Radiohead’s Jonny Greenwood performed a concert in the Israeli capital Tel Aviv, a day after reportedly taking part in protests calling for the release of hostages held in Gaza and new elections.
According to the Jerusalem Post, Greenwood performed with Israeli musician Dudu Tassa at Barbie on May 26. The two performed songs from “Jarak Qaribak,” a collaborative album of Arabic love songs released last year.
Calls for peace were heard repeatedly throughout the concert, with Tassa reportedly saying, “We are musicians here, not politicians. Music has always worked miracles. I pray for better days and for everyone to return home safely.”
Greenwood’s wife, the artist Sharona Katan, is Israeli, and the family had a nephew who served in the Israel Defense Forces but was killed in the war with Hamas.
Greenwood’s performance was condemned by pro-Palestinian activists as “genocide artwashing”.
Jonny Greenwood.

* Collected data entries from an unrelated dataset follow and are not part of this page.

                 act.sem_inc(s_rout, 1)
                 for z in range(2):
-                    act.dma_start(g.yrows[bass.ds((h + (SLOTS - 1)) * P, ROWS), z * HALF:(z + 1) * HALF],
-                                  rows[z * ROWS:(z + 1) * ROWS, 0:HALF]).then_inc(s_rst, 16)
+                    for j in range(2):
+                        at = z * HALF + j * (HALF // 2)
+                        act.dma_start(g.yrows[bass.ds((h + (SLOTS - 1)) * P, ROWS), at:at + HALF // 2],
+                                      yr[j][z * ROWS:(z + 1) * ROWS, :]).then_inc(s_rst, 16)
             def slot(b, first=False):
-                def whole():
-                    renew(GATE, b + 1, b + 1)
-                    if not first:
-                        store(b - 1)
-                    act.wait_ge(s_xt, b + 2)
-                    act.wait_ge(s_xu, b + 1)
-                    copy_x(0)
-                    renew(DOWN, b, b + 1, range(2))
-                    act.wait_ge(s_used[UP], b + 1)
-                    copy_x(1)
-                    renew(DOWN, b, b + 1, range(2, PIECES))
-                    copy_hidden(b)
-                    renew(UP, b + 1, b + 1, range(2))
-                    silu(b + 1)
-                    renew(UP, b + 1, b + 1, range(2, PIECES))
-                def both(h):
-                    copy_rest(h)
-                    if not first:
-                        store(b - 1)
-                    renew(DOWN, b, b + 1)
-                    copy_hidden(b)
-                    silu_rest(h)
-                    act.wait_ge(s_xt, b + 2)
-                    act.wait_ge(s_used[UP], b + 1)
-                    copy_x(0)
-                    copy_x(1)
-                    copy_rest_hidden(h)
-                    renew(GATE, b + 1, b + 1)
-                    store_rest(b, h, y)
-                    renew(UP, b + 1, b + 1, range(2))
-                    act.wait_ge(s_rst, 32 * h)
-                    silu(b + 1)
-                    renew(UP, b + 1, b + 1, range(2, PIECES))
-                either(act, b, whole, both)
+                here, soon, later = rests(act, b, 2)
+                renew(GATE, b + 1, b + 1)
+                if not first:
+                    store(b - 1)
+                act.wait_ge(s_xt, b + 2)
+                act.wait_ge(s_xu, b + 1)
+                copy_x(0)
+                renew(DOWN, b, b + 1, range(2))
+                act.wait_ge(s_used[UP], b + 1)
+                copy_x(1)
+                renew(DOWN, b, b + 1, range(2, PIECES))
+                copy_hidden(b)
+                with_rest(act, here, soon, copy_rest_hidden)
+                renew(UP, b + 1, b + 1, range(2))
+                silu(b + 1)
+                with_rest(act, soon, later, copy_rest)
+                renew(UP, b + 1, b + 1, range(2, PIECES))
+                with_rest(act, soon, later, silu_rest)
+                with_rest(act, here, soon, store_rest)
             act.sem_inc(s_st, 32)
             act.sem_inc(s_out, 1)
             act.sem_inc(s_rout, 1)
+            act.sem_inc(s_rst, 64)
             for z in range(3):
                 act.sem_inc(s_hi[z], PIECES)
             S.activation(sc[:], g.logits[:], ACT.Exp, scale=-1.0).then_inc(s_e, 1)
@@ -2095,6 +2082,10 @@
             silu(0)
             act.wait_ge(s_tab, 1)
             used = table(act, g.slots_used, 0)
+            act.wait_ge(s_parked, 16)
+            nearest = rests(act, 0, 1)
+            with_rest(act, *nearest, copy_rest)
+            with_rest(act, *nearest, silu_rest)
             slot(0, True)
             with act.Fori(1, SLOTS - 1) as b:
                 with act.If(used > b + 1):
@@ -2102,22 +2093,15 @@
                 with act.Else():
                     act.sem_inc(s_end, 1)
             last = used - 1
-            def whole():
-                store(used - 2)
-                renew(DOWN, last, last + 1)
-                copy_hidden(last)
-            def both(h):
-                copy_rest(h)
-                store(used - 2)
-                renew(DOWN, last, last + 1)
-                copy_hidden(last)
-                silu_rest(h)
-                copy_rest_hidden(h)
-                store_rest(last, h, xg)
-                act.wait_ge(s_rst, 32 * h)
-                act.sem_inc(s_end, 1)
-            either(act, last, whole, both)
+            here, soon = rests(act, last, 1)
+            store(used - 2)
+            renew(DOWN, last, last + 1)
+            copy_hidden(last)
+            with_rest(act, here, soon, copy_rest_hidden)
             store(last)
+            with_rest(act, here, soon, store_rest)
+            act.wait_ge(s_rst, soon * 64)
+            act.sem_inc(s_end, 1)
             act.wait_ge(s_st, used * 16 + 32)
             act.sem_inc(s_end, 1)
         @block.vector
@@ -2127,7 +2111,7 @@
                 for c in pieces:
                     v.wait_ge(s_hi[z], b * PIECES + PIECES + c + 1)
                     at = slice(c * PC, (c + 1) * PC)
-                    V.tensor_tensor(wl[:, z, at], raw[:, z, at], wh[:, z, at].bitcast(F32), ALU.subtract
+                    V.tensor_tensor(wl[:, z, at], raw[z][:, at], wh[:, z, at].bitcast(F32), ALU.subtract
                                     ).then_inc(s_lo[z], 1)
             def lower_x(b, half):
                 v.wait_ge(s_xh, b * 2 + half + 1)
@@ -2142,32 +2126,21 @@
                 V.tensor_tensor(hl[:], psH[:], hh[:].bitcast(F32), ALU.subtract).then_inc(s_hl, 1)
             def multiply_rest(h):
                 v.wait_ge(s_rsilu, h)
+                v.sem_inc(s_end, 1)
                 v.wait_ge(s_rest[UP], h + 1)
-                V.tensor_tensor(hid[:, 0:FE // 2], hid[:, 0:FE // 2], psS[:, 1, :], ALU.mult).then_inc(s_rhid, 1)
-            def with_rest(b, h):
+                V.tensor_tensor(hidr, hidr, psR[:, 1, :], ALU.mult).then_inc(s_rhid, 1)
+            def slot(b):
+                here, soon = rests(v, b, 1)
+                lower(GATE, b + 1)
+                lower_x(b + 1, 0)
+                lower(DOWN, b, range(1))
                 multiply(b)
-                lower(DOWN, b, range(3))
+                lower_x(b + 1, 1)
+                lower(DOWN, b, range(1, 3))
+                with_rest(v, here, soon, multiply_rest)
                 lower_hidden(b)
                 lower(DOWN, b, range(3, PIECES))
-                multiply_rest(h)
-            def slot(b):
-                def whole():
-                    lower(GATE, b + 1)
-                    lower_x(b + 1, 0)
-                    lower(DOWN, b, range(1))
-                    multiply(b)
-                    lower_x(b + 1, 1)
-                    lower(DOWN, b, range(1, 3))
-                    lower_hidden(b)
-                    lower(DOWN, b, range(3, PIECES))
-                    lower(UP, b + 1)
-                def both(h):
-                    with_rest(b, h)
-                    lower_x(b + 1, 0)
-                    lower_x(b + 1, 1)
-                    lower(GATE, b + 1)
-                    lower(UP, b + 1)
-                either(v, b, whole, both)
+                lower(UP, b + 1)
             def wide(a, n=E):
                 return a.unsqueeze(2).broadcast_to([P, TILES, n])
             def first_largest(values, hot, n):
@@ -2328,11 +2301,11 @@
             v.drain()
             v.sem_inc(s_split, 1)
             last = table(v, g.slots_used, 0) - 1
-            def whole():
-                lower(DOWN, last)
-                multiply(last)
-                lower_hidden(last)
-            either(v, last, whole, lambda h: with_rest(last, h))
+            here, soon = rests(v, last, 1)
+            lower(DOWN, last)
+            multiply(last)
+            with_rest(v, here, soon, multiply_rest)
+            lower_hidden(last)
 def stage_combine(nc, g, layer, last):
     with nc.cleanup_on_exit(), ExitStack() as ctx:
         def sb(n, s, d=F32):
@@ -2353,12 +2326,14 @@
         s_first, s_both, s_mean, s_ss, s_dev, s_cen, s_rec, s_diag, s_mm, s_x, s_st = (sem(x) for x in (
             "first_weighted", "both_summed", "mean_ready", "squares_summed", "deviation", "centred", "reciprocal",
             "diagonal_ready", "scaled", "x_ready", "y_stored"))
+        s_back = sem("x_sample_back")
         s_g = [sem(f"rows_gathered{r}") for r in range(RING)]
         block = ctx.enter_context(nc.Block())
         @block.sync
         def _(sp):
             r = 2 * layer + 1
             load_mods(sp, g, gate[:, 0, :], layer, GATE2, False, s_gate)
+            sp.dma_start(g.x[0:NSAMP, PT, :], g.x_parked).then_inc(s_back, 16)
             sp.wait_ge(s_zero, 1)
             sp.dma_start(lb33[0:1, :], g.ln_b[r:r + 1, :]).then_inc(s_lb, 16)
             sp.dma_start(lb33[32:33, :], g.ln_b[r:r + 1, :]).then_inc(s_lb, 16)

Photo by Burak Cingi/Getty
The Palestinian Campaign for the Academic and Cultural Boycott of Israel (PACBI), a founding member of the Boycott, Divestment and Sanctions (BDS) movement, called for “peaceful and creative pressure on his band, Radiohead, to credibly distance themselves from this blatant complicity in crimes or face grassroots action.”
PACBI also noted that at the same time as Greenwood’s concert, Israeli forces were bombing Palestinian refugees sheltering in tents in the Rafah district of the Gaza Strip, sparking widespread outcry on social media last week. For the past two decades, activists have called on musicians to “refuse to collaborate with Israeli cultural institutions that are complicit in Israel’s apartheid regime.”
Radiohead has performed in Israel many times throughout their career, with a particularly controversial show in 2017.
The band have faced calls to cancel the shows and Artists for Palestine UK recently published an open letter, signed by musicians including Roger Waters, Thurston Moore and Young Fathers, as well as Archbishop Desmond Tutu, urging the band to “reconsider” their decision amid a widespread cultural boycott of the country.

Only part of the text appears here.